[Samba] linux-to-linux samba weird problem
Jeremy Allison
jra at samba.org
Wed Feb 27 16:44:57 MST 2013
On Wed, Feb 27, 2013 at 04:00:23PM -0500, Neal Murphy wrote:
> I've a weird problem with Samba. I'm using Samba to share a filesystem between
> two linux systems because I believe I need byte range locking to prevent
> multiple processes on different computers from reading/writing the same ISAM
> records.
>
> I have a Debian wheezy file server running Samba; no domain controller, just a
> simple, single share. I have a debian wheezy KVM mounting a share via CIFS,
> forcing UID and GID; UID/GID are the same on the two systems. I use a
> credentials file with non-root user and password. I disabled oplocks and
> client caching. The shared dir has ug+rw for all files, and has ug+x for all
> dirs; the same non-root user and group owns all files and dirs. I've even gone
> so far as to add ug+s on all dirs, to no avail. General access seems to be OK.
> But there's a failure in one specific instance.
>
> On the KVM, I'm running unibasic (business basic). I wrote a program to test
> record locking when reading indexed ISAM files. Running it on two KVMs, I
> verified that record locking does work; the lock passed between the two
> programs very nicely. But I encountered a problem when creating indexed ISAM
> files.
>
> When a UB program builds an indexed ISAM DB, it creates both a data file and
> an index file on the file server.

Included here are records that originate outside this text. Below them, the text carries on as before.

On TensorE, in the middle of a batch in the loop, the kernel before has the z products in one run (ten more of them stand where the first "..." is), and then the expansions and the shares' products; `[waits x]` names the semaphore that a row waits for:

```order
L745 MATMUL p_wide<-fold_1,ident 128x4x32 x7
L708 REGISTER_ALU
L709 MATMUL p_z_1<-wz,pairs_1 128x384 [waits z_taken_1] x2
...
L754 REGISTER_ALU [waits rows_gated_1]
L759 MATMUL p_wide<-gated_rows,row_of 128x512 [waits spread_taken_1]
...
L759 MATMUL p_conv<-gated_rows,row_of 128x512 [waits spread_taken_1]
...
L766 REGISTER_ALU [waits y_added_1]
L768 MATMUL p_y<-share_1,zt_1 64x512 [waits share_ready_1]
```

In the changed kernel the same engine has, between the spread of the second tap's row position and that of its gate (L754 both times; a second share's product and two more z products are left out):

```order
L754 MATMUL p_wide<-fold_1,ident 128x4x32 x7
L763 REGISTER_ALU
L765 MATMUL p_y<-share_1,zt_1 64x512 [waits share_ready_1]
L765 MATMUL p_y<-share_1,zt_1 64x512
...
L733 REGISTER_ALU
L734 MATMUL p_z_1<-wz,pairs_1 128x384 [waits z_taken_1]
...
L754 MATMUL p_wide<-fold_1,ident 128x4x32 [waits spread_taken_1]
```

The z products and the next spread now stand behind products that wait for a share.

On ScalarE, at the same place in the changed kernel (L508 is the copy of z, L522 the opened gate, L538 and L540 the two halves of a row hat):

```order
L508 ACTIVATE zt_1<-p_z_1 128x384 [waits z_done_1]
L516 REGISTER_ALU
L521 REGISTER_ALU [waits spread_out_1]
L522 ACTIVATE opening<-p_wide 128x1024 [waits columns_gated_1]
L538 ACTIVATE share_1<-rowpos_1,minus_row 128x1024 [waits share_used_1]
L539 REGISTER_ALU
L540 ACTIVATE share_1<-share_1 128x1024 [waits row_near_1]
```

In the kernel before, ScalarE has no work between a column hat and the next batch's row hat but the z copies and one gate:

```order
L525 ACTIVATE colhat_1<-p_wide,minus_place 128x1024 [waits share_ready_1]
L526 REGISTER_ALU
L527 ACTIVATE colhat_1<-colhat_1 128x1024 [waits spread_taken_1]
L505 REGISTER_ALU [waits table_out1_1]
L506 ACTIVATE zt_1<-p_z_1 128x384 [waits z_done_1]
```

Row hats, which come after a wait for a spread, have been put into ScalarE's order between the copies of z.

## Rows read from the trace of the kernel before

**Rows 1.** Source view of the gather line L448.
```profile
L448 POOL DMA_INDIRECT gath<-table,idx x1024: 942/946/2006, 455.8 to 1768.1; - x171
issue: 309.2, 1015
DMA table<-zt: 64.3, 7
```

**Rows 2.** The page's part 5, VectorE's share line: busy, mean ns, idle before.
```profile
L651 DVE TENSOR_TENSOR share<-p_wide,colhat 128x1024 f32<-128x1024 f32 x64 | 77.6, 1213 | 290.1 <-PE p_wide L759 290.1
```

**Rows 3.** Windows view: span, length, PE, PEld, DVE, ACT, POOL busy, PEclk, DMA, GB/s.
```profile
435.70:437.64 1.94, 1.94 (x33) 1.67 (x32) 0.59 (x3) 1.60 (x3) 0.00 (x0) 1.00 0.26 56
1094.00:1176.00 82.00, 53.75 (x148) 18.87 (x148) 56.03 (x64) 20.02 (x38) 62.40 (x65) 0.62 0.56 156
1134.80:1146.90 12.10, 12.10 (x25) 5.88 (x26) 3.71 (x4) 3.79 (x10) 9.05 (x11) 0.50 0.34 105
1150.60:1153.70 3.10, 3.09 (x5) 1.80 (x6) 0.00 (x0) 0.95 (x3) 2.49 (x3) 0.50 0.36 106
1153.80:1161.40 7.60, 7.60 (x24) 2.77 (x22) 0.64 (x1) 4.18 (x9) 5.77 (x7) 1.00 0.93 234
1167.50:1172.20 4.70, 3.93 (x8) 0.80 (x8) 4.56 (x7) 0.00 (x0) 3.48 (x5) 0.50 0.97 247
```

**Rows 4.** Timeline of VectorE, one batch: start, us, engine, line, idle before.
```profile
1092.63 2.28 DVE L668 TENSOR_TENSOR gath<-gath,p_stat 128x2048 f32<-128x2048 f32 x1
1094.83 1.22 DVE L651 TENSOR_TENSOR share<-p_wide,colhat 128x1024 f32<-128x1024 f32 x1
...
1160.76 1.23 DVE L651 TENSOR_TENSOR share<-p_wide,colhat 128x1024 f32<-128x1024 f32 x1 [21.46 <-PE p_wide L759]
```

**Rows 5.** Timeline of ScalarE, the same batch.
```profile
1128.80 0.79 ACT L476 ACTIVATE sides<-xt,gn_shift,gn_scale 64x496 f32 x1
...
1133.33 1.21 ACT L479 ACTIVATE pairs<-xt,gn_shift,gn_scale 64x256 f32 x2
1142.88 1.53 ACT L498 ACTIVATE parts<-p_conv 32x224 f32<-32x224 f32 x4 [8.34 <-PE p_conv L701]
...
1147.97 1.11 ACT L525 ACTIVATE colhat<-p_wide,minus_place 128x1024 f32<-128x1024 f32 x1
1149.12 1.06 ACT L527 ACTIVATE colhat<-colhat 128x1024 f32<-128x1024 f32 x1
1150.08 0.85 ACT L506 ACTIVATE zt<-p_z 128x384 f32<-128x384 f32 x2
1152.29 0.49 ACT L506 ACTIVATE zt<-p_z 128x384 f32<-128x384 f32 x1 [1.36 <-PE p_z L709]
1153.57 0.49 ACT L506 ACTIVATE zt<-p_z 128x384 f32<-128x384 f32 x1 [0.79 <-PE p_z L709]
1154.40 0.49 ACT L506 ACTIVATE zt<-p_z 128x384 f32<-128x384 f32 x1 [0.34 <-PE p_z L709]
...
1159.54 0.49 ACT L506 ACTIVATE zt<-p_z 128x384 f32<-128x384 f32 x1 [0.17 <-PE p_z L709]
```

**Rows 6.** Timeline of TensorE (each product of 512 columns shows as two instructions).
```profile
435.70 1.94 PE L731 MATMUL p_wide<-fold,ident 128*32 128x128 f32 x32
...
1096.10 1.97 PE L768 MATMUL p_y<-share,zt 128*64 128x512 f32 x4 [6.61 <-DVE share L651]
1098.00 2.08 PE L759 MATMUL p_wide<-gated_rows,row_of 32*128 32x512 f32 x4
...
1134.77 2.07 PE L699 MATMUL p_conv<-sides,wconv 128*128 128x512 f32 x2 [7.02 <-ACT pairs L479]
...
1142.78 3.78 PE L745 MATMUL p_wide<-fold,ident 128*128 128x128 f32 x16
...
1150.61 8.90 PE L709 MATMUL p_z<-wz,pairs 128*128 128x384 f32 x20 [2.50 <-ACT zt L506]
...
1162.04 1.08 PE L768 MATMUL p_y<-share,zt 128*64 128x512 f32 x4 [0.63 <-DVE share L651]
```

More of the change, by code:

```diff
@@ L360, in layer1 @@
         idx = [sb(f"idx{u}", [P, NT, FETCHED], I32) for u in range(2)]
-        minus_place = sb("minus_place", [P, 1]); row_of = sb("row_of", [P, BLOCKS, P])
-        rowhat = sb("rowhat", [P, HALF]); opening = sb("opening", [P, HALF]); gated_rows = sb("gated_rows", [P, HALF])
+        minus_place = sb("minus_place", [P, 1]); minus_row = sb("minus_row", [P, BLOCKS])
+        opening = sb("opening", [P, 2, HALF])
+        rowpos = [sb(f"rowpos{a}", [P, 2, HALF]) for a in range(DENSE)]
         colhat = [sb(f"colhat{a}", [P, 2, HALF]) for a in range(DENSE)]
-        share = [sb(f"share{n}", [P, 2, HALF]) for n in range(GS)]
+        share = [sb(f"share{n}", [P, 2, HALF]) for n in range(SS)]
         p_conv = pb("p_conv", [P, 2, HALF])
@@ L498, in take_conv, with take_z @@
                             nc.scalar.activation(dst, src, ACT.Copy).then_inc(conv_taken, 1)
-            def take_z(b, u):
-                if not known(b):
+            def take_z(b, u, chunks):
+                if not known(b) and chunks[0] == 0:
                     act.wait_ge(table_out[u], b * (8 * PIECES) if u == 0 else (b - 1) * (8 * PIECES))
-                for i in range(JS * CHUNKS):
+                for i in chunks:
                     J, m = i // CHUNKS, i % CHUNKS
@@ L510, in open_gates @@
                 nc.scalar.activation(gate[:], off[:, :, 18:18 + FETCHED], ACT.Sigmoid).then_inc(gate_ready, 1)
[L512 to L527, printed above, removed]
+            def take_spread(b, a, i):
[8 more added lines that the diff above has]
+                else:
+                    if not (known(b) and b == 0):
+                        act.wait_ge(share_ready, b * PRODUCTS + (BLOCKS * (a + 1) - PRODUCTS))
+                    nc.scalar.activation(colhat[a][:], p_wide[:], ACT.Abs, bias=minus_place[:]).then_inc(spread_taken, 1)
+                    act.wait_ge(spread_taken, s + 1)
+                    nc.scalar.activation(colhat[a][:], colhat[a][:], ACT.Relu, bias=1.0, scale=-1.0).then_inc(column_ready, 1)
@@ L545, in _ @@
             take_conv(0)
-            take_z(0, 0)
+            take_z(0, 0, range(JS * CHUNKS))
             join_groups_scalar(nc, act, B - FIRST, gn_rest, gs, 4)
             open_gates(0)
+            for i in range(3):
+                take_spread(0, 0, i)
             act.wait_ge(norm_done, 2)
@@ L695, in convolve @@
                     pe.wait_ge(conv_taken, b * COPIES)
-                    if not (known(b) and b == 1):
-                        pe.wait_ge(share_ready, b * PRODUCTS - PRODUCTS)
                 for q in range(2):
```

The problem is that it *always* fails when a
> non-root user runs unibasic (it can't create the index structure within the
> index file). But it succeeds when running the program as root. Oddly, if I
> leave ug+s off the dirs on the server, root:root will own one of the files in
> the pair (regardless of forceuid/forcegid on the client mount).
How exactly does it fail ? This will help determine the problem.